EXERCISE GOAL => Reproduce each line of the entries that carries "before".

PROVIDED MATERIAL =>
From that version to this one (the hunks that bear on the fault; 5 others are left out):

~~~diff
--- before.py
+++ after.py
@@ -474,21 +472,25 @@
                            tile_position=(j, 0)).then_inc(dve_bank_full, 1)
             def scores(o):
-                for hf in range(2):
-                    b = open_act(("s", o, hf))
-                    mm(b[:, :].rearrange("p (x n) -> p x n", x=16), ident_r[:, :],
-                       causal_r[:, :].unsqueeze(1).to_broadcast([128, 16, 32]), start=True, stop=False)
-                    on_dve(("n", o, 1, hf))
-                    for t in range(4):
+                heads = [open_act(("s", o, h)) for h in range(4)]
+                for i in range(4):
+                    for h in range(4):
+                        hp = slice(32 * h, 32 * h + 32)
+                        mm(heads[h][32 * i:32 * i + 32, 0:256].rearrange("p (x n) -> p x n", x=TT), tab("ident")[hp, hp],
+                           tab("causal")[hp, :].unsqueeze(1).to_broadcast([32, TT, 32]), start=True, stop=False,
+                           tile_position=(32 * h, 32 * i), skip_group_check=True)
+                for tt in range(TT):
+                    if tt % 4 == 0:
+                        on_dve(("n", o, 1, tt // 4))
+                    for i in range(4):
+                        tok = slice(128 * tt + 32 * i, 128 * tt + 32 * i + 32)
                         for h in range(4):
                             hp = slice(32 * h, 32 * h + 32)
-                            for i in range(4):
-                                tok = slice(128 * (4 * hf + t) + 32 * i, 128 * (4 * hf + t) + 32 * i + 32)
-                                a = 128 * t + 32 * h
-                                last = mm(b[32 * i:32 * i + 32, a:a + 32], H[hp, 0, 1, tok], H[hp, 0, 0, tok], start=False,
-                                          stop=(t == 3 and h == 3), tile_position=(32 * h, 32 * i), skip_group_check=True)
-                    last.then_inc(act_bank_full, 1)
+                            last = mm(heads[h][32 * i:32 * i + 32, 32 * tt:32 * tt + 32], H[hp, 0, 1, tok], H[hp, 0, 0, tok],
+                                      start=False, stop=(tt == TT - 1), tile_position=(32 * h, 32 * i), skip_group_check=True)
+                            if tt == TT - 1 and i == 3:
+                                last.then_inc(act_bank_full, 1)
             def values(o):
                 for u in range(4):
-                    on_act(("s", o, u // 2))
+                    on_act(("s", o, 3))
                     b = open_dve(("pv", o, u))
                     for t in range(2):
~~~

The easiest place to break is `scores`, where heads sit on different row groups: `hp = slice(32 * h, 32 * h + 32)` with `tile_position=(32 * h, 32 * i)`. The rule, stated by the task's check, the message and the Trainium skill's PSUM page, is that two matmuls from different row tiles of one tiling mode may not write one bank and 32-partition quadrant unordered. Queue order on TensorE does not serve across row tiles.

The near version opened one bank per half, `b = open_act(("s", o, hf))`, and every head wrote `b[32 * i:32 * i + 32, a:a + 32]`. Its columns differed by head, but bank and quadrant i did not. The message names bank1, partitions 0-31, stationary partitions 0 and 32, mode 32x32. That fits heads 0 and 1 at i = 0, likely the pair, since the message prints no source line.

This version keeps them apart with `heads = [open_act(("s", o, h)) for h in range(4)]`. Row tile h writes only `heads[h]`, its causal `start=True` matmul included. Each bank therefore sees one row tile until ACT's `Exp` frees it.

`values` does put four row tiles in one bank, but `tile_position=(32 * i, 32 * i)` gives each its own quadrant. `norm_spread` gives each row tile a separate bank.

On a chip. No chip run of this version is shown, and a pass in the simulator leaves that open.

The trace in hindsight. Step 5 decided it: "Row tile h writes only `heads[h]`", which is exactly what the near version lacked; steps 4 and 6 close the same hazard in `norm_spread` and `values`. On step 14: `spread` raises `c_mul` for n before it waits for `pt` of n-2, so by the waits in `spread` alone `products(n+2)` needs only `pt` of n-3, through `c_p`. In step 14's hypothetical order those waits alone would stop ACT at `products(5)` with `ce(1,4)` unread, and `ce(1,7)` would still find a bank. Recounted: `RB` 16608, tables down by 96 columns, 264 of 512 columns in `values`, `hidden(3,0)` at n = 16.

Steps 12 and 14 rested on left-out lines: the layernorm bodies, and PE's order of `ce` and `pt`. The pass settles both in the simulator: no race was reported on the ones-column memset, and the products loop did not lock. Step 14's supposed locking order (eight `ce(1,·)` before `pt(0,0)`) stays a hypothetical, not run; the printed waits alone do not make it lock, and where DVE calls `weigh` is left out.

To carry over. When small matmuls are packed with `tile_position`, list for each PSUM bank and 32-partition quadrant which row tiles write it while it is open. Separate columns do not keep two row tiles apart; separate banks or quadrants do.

SOLUTION FOR THIS PROBLEM =>
--- before.py
The trace in hindsight. Step 5 decided it: "Row tile h writes only `heads[h]`", which is exactly what the near version lacked; steps 4 and 6 close the same hazard in `norm_spread` and `values`. On step 14: `spread` raises `c_mul` for n before it waits for `pt` of n-2, so by the waits in `spread` alone `products(n+2)` needs only `pt` of n-3, through `c_p`. In step 14's hypothetical order those waits alone would stop ACT at `products(5)` with `ce(1,4)` unread, and `ce(1,7)` would still find a bank. Recounted: `RB` 16608, tables down by 96 columns, 264 of 512 columns in `values`, `hidden(3,0)` at n = 16.
Steps 12 and 14 rested on left-out lines: the layernorm bodies, and PE's order of `ce` and `pt`. The pass settles both in the simulator: no race was reported on the ones-column memset, and the products loop did not lock. Step 14's supposed locking order (eight `ce(1,·)` before `pt(0,0)`) stays a hypothetical, not run; the printed waits alone do not make it lock, and where DVE calls `weigh` is left out.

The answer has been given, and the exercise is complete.